TASK PROMPT:
From the listing below, retype exactly the line holding "9. Could PSUM", the line holding "- conv(0) takes", and the lines between them; skip everything else.

TASK MATERIAL:
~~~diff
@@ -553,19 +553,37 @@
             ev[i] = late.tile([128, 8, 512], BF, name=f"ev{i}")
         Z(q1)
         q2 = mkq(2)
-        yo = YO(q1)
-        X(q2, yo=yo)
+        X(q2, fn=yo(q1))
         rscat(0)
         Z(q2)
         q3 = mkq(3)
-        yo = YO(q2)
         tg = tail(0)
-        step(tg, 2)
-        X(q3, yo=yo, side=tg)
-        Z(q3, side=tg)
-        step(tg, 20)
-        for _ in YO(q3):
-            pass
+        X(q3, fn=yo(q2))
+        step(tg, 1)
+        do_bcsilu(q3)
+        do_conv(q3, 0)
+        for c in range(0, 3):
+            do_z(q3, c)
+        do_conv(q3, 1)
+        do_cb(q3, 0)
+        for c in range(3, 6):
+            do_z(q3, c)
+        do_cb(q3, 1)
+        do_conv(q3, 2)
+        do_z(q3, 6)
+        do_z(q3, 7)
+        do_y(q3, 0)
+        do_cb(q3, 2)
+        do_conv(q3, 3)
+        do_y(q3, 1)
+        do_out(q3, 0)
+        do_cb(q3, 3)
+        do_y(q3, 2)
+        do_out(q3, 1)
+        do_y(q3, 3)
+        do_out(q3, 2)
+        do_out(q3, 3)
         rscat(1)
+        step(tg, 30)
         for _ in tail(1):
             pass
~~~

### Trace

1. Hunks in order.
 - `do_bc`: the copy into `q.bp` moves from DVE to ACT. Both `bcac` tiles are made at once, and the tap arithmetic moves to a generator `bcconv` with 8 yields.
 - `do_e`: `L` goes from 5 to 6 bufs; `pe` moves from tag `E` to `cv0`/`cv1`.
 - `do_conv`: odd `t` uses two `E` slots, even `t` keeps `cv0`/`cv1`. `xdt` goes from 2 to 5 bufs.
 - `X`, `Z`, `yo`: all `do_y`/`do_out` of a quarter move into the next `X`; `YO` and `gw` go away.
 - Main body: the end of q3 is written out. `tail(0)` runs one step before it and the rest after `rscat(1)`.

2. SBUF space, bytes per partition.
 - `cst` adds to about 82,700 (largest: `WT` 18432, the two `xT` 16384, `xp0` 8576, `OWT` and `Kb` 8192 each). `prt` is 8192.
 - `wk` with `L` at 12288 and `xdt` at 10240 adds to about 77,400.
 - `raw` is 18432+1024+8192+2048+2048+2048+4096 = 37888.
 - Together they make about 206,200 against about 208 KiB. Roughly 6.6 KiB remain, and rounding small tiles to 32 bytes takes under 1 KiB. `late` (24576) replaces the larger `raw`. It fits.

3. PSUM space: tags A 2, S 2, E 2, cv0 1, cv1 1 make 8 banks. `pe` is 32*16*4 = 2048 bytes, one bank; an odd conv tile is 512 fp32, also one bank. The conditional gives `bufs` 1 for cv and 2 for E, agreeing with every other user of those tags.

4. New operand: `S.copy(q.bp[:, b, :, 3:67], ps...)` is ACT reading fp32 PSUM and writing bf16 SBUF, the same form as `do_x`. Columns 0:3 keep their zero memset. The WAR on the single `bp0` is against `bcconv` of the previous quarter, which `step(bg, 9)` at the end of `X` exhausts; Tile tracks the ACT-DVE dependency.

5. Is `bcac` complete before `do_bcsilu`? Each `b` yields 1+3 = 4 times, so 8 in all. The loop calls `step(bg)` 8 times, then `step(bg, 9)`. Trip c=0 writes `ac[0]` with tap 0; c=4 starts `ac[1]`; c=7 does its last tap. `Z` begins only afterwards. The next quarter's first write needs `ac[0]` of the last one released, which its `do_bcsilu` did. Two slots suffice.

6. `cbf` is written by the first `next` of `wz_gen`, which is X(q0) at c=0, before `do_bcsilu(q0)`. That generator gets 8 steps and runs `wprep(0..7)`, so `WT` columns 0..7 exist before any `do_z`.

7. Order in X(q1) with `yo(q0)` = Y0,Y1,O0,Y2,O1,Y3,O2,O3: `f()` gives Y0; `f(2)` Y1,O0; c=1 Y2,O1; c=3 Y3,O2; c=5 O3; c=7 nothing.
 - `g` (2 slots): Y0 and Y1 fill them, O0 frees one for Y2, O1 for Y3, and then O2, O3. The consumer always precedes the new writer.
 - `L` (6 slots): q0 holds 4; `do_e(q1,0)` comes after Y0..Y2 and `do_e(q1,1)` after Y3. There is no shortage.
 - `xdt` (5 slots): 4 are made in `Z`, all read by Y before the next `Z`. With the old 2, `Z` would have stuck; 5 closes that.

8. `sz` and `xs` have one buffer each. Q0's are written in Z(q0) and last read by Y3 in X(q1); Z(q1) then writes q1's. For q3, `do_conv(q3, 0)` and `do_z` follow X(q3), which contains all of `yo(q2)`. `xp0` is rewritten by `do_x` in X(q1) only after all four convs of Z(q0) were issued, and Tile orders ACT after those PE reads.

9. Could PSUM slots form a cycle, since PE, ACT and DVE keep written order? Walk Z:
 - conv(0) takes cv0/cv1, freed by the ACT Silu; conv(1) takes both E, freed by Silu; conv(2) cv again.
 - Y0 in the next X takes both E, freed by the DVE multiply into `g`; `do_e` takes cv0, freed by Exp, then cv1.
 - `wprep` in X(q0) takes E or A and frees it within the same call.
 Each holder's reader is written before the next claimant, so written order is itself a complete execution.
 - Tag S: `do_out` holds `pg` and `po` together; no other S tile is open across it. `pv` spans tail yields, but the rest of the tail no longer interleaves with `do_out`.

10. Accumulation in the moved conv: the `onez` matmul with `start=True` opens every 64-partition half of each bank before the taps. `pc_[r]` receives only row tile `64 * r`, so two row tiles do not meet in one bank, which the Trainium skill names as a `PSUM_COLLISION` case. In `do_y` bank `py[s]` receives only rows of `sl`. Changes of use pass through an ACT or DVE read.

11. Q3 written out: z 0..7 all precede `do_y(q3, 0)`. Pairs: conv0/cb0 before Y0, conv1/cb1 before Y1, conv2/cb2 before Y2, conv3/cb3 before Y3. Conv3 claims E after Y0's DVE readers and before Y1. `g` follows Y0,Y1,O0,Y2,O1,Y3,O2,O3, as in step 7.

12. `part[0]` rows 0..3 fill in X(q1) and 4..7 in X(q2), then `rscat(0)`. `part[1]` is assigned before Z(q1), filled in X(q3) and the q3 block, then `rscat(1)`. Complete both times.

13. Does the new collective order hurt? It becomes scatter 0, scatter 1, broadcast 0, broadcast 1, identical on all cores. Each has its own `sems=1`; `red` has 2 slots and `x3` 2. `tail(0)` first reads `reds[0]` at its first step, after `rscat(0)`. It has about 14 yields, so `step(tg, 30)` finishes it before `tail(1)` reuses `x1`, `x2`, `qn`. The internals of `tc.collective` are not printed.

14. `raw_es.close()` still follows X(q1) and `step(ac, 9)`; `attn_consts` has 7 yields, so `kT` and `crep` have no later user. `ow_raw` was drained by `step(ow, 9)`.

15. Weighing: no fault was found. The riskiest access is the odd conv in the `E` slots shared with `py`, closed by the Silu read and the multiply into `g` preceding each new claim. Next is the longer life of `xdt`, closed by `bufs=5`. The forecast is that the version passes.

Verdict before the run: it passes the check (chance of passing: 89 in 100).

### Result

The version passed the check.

RESULT OF THE TASK:
9. Could PSUM slots form a cycle, since PE, ACT and DVE keep written order? Walk Z:
 - conv(0) takes cv0/cv1, freed by the ACT Silu; conv(1) takes both E, freed by Silu; conv(2) cv again.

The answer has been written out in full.